Metadata-Version: 2.4
Name: xeno-harness
Version: 4.1.0
Summary: Multi-agent autonomy harness with multi-provider support, per-role permission tiers, and Agent Harness Engineering observability.
Author-email: Pierre Belon-Savon <belonsavon@gmail.com>
License-Expression: Apache-2.0
License-File: LICENSE
License-File: NOTICE
Requires-Python: >=3.12
Requires-Dist: anthropic<1.0,>=0.40
Requires-Dist: claude-agent-sdk<1.0,>=0.1
Requires-Dist: fastapi<1.0,>=0.110
Requires-Dist: httpx<1.0,>=0.27
Requires-Dist: litellm<1.85,>=1.84
Requires-Dist: mem0ai==0.1.116
Requires-Dist: pgserver<1.0,>=0.1
Requires-Dist: procrastinate<4.0,>=3.8.1
Requires-Dist: prompt-toolkit<4.0,>=3.0
Requires-Dist: psycopg2-binary<3.0,>=2.9
Requires-Dist: psycopg[binary,pool]<4.0,>=3.2
Requires-Dist: pydantic[email]<3.0,>=2.12
Requires-Dist: python-dotenv<2.0,>=1.0
Requires-Dist: pyyaml<7.0,>=6.0
Requires-Dist: rich<14,>=13
Requires-Dist: sqlparse<1.0,>=0.5
Requires-Dist: uvicorn[standard]<1.0,>=0.27
Requires-Dist: yoyo-migrations<9.0,>=8.2
Description-Content-Type: text/markdown

# agent-harness

An autonomy-aware Claude harness with cross-session memory, skills, a
streaming dashboard, and an MCP server. Built across a 7-lab series; see
[`LABS/`](LABS/) and [`DEEP-DIVES/`](DEEP-DIVES/).

## Layout

```
autonomy-lab/        # Canonical harness (sync CLI loop)
  autonomy_harness.py    # Budget, CacheMetrics, @tool registry, memory,
                         # compaction, sub-agents, skills, ~1600 lines
  memory_backend.py      # FilesystemBackend + SqliteBackend
  skill_loader.py        # Two-tier cascade + path-safe Read
  consolidation.py       # End-of-session Haiku consolidation pass
  mcp_server.py          # MCP stdio server exposing the registry
  skills/                # Skill cascade (3 starter skills)
  tests/                 # pytest suite (offline + API-gated)

ai-harness/          # Streaming dashboard (FastAPI + React)
  backend/agent.py       # 190-line streaming wrapper around autonomy_harness
  backend/main.py        # FastAPI app: auth, rate-limit, CORS, /api/*
  frontend/              # Vite + React + Tailwind v4 + shadcn

.github/workflows/   # CI: pytest + tsc + backend-import on every PR
```

## Use it

```bash
# CLI single-shot (full machinery, no streaming)
cd autonomy-lab
uv run python autonomy_harness.py "Your goal here"

# Dashboard with streaming UI
cd ai-harness && ./dev.sh   # backend :8000, frontend :5173

# MCP server (Claude Code, Cursor, ...)
# In your client's MCP config:
#   "autonomy-harness": {
#     "command": "uv",
#     "args": ["run", "--directory",
#              "/abs/path/to/autonomy-lab",
#              "python", "mcp_server.py"]
#   }
```

## Deploy the dashboard

```bash
cd deploy
cp .env.example .env   # set ANTHROPIC_API_KEY and DASHBOARD_TOKEN
docker compose up --build
# http://localhost:8080
```

See [`deploy/README.md`](deploy/README.md) for the three modes:
local laptop (HTTP), Mac mini + Tailscale (HTTP over private mesh), or
public domain (HTTPS via Let's Encrypt).
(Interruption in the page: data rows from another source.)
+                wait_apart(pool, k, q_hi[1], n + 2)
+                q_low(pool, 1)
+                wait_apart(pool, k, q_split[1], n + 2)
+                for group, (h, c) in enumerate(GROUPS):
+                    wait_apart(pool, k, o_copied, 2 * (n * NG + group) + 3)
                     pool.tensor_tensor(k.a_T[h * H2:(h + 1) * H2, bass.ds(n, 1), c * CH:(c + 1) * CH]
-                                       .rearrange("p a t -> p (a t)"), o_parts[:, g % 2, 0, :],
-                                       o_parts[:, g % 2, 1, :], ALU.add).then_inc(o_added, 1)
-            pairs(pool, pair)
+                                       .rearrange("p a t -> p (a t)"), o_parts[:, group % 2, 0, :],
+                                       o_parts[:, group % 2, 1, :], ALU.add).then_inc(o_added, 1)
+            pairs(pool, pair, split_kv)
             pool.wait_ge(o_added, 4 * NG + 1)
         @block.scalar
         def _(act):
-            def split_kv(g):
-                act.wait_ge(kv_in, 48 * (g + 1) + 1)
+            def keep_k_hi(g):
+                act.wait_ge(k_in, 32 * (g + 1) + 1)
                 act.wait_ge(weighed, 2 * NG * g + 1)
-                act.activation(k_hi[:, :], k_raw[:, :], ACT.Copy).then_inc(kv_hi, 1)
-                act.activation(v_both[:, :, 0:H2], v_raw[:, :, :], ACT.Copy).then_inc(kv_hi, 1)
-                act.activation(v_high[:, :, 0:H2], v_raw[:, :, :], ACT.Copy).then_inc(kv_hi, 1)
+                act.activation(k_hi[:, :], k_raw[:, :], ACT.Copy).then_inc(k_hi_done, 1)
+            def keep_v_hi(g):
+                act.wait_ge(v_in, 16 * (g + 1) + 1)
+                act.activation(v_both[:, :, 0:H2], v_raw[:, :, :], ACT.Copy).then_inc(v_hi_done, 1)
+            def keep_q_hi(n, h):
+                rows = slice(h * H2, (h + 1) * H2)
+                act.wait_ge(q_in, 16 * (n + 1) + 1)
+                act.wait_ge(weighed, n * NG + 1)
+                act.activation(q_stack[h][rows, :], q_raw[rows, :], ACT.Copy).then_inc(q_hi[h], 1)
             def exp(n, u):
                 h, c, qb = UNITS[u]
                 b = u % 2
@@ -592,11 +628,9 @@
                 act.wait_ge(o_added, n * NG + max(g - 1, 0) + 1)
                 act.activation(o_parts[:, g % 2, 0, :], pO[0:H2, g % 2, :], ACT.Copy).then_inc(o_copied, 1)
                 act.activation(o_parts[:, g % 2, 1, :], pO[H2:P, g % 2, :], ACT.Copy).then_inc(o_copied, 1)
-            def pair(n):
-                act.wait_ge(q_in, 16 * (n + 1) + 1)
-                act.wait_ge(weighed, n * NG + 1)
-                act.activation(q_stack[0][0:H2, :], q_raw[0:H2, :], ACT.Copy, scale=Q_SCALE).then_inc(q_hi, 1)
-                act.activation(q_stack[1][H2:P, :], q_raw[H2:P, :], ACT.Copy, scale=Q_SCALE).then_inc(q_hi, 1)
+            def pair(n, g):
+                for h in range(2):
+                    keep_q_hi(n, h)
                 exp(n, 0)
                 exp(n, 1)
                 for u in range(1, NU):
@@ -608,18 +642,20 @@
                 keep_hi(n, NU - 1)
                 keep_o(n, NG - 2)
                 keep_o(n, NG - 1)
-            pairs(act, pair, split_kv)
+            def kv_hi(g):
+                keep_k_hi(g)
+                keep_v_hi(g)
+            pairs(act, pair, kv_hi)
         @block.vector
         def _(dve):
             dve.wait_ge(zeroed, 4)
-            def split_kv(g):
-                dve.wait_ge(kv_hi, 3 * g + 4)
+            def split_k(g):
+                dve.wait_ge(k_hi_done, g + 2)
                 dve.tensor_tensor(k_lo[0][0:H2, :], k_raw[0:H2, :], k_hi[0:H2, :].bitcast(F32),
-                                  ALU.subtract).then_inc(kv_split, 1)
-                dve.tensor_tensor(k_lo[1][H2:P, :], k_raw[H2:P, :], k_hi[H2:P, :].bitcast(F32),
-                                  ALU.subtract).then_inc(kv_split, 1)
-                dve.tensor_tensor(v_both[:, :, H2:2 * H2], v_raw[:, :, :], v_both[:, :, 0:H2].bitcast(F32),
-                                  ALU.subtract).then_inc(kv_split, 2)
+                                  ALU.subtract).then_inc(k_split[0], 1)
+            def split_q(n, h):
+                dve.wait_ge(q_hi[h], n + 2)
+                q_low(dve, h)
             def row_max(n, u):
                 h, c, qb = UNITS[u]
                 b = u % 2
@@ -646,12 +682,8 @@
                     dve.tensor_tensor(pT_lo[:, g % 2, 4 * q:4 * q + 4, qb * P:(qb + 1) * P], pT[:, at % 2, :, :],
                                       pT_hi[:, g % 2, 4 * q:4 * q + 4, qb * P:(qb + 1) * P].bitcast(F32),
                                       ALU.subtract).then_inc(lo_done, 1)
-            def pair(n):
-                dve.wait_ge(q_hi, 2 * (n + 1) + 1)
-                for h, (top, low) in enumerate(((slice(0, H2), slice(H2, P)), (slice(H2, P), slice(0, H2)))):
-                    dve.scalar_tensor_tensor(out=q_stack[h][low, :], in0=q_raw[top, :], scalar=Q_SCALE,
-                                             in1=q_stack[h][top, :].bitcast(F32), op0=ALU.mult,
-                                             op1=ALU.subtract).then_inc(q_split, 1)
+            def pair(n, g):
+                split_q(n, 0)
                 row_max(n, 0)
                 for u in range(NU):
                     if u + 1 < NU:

Memory + replay state persist in
`deploy/data/`.

Dev mode (no `DASHBOARD_TOKEN`) auto-disables auth.

## Web tools

`web_search` and `web_fetch` are wired as Anthropic server-side tools (zero
local impl, real-time index, billed per call). On by default; disable with
`WEB_TOOLS_ENABLED=0` before running the CLI or the dashboard backend.

## Tests

```bash
cd autonomy-lab && uv run pytest -v
```

CI runs the offline subset (38 tests, ~2s) on every PR. API-using tests
(`test_skill_triggers`, `test_context_rot`, `test_claude_picks_right_tool`)
self-skip without `ANTHROPIC_API_KEY`.